Jessica, now Jessi Toronjo, thinks Jeff is guilty and told police she remembered seeing the gun still hanging in a bedroom when she left for the sleepover.

She tells D'Ambra that she knew Pelley was guilty when he wouldn't look at her during the trial.

"If you didn’t do it, you’re going to look at someone and be like, 'Dude, hey, I didn’t do it,'" she says in Episode 11. "Nope, kept his head down, didn’t look at me one time."

The cover of the 2019 book "I am Jessica," about the impact of the 1989 Pelley family quadruple homicide in Lakeville. Image provided
The cover of the 2019 book "I am Jessica," about the impact of the 1989 Pelley family quadruple homicide in Lakeville. Image provided

She elaborates on those feelings in a 2019 memoir, "I Am Jessica: A Survivor's Powerful Story of Healing and Hope," written by her cousin, Jamie Collins.

Jacque has said she couldn’t recall whether the gun was in the house before she left that weekend but noted she had no reason to look for it.

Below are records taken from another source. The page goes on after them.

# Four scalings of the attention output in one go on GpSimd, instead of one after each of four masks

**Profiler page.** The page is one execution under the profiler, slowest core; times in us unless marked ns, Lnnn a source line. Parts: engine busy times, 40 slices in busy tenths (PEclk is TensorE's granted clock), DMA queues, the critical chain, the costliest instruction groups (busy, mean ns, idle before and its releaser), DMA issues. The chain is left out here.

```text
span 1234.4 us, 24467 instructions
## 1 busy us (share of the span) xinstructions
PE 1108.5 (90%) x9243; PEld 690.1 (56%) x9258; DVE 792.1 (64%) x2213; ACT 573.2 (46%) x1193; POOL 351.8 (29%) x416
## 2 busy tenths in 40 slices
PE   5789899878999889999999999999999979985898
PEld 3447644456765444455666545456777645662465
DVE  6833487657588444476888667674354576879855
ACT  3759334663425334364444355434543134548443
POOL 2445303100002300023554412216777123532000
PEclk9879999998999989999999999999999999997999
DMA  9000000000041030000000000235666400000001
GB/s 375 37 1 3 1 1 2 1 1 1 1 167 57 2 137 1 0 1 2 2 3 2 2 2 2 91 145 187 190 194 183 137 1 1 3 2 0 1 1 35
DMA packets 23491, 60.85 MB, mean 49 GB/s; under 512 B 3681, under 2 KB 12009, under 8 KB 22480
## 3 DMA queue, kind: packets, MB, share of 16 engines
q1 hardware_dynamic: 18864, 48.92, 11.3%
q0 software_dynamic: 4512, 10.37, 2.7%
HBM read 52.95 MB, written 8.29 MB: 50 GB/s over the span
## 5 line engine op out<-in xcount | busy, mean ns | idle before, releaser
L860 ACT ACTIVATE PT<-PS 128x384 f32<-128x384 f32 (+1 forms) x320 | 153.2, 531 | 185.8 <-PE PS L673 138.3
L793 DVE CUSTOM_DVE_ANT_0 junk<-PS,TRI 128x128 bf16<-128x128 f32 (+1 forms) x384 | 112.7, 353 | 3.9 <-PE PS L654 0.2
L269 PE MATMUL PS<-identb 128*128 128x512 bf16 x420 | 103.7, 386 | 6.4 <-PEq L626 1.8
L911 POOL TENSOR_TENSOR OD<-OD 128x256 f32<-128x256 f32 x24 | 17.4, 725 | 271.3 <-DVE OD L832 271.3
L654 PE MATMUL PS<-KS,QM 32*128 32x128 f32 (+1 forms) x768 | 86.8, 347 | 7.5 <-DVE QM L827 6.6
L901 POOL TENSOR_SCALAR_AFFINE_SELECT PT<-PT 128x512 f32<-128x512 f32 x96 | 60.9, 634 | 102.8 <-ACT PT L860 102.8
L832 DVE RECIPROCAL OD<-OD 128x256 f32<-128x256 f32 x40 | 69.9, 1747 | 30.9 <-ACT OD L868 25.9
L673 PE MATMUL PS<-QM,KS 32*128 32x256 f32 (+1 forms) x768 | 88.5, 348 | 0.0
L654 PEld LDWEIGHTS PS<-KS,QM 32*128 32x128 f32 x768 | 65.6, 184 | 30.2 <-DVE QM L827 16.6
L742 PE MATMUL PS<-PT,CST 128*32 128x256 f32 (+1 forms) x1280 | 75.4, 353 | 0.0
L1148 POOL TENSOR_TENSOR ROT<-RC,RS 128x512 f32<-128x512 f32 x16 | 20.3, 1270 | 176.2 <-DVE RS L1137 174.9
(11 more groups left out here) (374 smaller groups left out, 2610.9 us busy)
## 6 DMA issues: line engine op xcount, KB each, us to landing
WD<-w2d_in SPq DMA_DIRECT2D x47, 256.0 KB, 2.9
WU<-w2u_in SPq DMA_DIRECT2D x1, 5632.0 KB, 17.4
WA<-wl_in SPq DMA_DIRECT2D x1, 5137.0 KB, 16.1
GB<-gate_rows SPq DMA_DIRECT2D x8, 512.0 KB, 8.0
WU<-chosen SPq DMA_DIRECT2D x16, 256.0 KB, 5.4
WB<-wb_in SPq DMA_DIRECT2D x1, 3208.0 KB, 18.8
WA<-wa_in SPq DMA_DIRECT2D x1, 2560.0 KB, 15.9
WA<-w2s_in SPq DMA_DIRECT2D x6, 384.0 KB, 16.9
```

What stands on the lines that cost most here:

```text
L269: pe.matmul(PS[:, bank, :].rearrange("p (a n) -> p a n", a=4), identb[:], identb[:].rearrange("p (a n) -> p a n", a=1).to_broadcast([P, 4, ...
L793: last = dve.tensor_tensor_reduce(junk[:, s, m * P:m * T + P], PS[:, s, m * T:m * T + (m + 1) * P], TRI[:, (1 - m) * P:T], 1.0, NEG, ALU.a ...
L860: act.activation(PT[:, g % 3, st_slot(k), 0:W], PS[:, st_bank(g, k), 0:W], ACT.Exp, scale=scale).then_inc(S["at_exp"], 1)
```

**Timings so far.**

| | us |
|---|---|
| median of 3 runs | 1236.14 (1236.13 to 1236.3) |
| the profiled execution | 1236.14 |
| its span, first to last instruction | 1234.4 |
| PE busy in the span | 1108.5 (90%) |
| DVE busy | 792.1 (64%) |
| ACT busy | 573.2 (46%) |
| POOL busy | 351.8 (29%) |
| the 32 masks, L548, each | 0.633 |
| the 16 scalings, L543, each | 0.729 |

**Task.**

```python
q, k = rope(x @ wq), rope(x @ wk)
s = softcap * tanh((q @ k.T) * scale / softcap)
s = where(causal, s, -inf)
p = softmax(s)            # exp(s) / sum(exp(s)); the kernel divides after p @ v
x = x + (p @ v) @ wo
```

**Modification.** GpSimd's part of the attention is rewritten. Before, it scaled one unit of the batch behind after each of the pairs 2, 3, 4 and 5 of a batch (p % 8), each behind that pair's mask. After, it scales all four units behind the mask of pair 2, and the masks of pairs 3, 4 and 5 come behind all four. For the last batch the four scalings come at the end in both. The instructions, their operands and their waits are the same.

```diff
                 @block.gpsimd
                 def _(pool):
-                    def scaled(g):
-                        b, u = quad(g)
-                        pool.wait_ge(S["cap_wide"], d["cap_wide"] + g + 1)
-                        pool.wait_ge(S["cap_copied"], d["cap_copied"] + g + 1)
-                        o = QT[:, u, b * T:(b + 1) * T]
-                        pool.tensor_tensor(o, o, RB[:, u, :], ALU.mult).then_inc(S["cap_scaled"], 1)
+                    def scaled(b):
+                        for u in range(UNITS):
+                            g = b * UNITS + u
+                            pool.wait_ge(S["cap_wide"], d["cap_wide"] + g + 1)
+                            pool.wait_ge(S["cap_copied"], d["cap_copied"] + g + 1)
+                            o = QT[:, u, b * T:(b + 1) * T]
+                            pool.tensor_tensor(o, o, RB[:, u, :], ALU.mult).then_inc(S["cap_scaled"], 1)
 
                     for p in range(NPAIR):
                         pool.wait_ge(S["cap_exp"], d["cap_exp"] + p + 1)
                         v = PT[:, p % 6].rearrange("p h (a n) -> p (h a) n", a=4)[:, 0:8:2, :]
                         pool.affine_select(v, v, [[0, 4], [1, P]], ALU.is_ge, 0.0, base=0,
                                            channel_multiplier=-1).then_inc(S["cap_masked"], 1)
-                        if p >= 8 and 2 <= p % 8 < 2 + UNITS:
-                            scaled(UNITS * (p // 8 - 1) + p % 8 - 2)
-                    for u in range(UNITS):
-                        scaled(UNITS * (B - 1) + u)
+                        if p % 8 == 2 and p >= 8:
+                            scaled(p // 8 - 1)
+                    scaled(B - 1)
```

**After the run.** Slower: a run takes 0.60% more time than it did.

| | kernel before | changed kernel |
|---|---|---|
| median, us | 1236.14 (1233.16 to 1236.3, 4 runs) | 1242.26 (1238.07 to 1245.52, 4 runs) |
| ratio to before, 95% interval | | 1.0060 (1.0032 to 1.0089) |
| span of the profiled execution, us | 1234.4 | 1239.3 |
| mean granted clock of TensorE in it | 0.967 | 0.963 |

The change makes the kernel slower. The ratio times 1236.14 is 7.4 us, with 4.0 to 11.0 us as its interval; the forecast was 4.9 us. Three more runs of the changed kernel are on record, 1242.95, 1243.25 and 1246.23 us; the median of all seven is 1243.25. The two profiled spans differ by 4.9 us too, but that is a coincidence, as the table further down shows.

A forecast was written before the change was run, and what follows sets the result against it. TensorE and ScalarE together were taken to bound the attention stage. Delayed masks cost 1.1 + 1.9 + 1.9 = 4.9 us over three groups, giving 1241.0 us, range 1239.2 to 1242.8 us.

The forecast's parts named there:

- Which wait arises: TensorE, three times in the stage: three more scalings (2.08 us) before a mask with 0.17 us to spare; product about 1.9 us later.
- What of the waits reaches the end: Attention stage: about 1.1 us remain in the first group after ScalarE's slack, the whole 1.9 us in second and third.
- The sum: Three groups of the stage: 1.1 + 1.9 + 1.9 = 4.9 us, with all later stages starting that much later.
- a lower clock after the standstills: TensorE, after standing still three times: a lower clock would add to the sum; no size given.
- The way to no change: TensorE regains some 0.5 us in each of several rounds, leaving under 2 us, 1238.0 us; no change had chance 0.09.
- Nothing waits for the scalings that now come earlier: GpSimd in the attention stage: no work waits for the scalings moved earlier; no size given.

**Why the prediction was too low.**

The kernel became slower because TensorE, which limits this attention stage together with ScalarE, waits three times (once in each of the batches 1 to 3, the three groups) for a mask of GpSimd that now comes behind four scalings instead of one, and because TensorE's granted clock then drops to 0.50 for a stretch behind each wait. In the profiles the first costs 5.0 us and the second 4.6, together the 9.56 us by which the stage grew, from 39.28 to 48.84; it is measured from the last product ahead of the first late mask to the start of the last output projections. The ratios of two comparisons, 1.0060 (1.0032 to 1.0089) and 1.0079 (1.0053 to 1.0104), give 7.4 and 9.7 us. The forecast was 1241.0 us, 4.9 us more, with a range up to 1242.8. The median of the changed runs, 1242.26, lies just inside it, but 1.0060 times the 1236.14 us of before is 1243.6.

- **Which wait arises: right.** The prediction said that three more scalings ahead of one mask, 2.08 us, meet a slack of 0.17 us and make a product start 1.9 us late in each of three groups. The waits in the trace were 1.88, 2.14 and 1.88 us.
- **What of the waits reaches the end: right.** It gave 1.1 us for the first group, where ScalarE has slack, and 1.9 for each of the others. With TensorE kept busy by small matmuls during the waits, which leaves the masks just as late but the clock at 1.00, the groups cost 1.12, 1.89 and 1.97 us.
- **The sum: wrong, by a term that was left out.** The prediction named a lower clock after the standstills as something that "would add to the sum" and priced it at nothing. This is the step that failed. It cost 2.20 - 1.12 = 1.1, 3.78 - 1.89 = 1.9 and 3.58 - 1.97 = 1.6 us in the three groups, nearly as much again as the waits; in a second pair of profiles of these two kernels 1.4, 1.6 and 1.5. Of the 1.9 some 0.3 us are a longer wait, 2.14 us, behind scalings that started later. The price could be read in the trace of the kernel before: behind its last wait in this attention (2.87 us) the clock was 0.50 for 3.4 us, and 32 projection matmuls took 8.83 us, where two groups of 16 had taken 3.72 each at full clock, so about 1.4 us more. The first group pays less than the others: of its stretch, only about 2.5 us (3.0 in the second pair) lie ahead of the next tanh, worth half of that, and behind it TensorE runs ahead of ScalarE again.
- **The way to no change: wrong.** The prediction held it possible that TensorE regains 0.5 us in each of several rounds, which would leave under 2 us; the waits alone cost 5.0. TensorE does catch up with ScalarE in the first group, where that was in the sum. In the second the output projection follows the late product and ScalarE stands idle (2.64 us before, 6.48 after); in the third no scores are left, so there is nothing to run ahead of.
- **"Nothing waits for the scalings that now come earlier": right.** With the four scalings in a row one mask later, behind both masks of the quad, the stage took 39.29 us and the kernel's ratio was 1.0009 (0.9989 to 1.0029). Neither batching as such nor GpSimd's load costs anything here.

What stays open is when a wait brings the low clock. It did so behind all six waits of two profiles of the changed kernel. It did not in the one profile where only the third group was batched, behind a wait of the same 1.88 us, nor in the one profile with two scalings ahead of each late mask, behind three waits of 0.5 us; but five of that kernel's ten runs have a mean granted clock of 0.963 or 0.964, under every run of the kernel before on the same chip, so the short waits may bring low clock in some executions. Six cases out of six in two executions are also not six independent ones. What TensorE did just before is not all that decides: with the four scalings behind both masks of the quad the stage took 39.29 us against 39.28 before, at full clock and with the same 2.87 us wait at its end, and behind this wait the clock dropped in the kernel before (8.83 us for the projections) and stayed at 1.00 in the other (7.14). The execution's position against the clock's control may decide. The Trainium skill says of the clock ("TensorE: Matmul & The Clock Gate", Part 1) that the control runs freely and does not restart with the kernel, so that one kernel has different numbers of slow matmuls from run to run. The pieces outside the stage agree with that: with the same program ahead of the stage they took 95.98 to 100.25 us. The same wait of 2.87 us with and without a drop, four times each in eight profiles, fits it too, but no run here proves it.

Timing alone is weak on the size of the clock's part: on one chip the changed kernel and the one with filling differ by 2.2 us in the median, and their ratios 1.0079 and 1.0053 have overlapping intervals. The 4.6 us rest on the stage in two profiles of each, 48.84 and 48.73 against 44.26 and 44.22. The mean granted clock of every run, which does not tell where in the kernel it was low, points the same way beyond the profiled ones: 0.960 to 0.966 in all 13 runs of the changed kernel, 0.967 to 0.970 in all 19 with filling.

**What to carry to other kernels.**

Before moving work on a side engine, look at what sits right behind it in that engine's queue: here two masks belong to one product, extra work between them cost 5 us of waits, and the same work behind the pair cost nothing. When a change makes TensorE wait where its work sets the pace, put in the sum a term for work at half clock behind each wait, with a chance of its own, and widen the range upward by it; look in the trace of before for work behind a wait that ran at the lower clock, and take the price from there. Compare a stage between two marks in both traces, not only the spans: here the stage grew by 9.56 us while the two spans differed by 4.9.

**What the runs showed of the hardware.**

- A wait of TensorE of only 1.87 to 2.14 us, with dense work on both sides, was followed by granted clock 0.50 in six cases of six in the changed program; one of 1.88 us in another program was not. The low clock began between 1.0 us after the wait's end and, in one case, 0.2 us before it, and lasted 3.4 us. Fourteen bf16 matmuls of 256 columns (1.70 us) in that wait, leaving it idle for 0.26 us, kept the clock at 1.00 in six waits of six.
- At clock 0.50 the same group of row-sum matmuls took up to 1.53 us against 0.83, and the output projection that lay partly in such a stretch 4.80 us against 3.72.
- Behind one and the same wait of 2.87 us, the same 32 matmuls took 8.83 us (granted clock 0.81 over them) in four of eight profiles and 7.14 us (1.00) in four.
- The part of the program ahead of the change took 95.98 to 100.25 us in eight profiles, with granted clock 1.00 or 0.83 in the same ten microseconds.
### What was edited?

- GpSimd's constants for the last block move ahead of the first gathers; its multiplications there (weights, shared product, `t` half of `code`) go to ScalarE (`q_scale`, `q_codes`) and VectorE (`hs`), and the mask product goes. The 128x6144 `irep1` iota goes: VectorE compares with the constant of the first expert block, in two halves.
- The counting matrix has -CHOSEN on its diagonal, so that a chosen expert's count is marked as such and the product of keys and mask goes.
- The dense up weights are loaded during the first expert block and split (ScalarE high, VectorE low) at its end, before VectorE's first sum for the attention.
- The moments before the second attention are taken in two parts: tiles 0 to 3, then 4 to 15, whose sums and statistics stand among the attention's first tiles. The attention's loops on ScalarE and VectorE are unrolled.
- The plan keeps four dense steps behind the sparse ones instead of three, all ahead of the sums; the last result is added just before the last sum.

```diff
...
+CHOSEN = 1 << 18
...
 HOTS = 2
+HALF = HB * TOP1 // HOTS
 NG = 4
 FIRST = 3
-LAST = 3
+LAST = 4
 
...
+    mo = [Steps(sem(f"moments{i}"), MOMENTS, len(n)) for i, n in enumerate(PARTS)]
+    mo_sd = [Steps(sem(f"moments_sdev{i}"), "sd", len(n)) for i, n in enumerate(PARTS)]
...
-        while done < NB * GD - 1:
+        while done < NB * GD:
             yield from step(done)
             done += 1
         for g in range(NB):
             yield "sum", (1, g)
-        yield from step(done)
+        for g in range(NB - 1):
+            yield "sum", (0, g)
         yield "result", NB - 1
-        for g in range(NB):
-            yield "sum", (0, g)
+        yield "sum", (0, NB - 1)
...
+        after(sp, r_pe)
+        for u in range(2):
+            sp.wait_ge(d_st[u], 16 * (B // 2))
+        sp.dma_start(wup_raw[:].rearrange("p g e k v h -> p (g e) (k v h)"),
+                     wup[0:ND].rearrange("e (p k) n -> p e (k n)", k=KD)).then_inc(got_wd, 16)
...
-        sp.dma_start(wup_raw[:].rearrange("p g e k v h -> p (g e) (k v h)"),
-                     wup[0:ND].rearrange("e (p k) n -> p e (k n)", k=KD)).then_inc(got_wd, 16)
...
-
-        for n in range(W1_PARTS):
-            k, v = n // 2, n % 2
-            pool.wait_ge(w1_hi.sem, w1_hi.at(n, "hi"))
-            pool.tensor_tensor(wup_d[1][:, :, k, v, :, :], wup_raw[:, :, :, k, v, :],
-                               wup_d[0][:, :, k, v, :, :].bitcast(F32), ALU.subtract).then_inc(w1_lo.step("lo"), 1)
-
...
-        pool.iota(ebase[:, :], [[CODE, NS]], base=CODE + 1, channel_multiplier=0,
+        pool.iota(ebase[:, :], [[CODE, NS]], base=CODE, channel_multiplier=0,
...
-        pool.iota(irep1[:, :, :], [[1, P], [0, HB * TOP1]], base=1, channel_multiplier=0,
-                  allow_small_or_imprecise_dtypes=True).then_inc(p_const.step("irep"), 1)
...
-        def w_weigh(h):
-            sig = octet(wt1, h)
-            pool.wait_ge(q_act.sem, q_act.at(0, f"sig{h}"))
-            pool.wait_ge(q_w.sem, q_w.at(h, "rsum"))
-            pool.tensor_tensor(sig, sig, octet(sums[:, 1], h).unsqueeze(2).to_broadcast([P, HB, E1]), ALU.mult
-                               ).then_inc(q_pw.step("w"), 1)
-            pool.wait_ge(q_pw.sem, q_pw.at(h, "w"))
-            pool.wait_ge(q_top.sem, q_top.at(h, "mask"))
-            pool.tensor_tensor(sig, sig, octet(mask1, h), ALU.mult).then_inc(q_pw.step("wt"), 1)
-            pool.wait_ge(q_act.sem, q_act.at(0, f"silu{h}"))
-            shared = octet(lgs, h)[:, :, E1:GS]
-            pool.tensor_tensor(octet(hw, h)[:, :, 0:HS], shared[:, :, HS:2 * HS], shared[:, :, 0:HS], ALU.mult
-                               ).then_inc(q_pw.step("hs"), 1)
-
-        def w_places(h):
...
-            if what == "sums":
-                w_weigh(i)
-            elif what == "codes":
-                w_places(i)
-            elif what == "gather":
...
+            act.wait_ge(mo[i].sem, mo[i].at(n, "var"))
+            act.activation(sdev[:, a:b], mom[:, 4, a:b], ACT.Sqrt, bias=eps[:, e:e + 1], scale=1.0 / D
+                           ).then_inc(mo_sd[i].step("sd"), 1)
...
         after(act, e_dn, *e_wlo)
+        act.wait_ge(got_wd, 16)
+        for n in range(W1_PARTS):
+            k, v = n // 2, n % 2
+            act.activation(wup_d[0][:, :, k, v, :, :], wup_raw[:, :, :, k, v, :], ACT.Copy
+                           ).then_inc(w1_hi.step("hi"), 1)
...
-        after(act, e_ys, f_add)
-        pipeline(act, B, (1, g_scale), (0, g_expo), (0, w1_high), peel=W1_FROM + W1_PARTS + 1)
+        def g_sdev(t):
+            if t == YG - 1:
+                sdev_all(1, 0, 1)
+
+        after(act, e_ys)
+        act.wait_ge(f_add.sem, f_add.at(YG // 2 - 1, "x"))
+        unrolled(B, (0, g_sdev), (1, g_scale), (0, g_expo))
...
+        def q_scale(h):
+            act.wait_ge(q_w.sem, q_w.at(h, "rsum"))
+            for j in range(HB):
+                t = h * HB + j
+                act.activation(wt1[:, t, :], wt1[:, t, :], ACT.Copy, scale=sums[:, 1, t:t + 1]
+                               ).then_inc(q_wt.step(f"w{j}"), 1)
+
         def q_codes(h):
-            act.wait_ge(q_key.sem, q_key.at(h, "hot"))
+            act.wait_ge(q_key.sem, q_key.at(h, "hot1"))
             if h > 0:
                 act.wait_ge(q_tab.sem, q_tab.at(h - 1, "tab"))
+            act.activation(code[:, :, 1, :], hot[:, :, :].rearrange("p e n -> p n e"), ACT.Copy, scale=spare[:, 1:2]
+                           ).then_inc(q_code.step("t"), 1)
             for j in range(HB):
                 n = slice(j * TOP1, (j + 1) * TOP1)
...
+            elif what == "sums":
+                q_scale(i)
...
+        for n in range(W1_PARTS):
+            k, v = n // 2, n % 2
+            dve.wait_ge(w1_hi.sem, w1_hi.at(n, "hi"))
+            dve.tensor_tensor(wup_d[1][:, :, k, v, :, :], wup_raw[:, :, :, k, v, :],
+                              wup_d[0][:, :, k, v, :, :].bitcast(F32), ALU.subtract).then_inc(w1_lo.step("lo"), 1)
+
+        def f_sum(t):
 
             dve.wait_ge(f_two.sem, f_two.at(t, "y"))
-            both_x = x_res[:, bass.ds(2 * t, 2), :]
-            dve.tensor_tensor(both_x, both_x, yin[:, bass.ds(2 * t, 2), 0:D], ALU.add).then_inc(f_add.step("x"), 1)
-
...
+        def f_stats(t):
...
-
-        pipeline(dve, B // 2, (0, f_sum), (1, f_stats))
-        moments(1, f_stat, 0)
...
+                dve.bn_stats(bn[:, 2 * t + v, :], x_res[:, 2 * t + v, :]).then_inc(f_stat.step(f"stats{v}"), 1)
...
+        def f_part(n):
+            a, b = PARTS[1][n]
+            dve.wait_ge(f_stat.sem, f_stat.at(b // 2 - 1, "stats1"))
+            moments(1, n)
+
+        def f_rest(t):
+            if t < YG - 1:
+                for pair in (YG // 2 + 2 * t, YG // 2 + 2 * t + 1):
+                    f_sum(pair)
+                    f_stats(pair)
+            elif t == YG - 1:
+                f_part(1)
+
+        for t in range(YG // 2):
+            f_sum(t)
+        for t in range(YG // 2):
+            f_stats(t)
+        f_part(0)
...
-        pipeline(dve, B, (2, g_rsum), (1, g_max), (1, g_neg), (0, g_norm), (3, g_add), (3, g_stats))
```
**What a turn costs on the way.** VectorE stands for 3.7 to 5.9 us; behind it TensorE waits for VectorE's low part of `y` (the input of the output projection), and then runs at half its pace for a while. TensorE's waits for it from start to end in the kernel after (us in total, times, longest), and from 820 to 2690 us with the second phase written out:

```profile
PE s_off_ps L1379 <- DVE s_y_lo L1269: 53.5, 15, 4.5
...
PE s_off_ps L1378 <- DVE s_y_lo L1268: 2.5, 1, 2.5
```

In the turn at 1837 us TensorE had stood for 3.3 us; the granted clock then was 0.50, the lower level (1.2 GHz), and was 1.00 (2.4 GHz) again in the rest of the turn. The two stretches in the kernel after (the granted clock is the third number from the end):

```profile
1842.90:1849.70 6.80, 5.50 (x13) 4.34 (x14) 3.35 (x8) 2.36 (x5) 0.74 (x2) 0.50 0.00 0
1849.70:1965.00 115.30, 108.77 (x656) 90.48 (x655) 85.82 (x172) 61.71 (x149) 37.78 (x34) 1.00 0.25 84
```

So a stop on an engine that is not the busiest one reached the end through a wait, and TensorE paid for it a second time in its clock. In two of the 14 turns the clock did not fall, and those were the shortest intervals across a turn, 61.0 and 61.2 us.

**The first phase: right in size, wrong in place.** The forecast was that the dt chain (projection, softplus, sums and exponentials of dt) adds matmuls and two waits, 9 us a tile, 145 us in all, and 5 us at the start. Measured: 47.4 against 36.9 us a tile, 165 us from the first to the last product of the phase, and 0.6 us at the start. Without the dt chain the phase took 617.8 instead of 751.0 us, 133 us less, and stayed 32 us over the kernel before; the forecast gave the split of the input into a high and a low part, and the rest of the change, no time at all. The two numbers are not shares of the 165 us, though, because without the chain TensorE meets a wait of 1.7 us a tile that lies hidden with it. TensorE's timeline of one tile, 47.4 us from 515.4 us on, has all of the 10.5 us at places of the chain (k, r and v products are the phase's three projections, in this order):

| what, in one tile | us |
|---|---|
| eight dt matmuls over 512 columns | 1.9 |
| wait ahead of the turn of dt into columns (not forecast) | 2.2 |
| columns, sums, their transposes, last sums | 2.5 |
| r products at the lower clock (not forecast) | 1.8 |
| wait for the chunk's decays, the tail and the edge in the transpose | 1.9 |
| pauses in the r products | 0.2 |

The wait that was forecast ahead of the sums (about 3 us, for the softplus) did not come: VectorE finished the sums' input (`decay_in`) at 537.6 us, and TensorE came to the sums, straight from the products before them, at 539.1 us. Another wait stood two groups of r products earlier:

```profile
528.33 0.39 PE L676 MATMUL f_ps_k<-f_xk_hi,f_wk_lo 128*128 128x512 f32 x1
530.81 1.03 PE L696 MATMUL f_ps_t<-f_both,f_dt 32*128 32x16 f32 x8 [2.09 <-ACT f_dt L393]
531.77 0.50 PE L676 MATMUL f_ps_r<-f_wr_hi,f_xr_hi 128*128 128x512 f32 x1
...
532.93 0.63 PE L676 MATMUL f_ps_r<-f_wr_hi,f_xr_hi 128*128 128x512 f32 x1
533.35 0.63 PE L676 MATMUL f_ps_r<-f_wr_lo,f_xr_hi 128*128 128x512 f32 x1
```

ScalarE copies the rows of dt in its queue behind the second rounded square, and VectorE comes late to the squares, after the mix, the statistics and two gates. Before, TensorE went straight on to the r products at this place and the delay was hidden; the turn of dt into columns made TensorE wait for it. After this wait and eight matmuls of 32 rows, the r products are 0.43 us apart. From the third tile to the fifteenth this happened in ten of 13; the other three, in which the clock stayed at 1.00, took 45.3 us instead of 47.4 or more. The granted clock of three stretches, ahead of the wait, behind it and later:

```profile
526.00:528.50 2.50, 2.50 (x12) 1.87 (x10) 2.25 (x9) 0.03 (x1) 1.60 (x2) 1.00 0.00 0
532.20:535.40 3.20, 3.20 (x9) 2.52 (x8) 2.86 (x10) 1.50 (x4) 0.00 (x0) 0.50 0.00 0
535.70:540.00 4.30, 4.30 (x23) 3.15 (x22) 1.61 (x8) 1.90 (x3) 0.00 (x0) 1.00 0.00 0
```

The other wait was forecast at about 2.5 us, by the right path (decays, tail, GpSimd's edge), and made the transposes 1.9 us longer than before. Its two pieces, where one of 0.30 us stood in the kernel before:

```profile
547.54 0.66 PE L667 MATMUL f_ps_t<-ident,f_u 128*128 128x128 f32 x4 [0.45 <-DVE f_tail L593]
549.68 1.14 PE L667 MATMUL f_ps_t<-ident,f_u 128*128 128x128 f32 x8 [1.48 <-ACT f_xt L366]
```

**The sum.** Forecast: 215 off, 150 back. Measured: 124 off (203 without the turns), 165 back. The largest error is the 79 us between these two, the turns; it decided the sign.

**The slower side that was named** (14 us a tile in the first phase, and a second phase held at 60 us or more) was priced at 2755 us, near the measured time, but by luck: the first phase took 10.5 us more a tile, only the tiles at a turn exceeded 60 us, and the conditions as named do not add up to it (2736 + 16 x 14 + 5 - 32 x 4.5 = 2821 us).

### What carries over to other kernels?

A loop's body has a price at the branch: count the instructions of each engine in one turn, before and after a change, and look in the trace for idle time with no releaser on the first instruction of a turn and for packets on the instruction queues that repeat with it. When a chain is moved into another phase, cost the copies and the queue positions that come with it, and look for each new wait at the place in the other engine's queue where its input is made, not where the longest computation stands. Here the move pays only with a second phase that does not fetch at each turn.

Jacque maintains a website, justiceforjeff.org, that asserts Jeff's innocence. When contacted for comment, she asked that The Tribune not publish her last name or identify where she’s living now.

But she praised the podcast.

“Delia's work is a great representation of the facts and the hard work that Fran and her students have put in over the years,” Jacque said. “We never wanted to lead Delia in any certain direction. We wanted to let her do her own research to see if she came up with the same stuff that we did, or possibly more than we did. We wanted her to follow it wherever it took her.”